» **Exercise objective**: Wherever the word "reference" appears in a line of the data, that line should be copied.

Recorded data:
>>>>
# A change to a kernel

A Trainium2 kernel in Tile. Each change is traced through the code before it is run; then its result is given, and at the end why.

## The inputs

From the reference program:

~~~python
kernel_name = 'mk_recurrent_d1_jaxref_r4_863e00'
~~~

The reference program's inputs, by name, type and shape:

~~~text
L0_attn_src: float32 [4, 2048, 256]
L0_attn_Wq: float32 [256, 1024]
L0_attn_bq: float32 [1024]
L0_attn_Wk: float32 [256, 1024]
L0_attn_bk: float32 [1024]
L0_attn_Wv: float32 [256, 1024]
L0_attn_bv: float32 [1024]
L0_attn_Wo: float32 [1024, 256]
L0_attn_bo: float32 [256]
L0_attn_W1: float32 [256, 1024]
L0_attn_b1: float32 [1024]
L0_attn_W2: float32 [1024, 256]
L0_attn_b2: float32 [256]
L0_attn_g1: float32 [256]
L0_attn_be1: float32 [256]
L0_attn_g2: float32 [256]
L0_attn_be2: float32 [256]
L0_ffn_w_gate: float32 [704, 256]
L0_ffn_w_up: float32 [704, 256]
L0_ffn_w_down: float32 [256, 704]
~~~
<<<<
» **Response for this exercise**:
From the reference program:
The reference program's inputs, by name, type and shape:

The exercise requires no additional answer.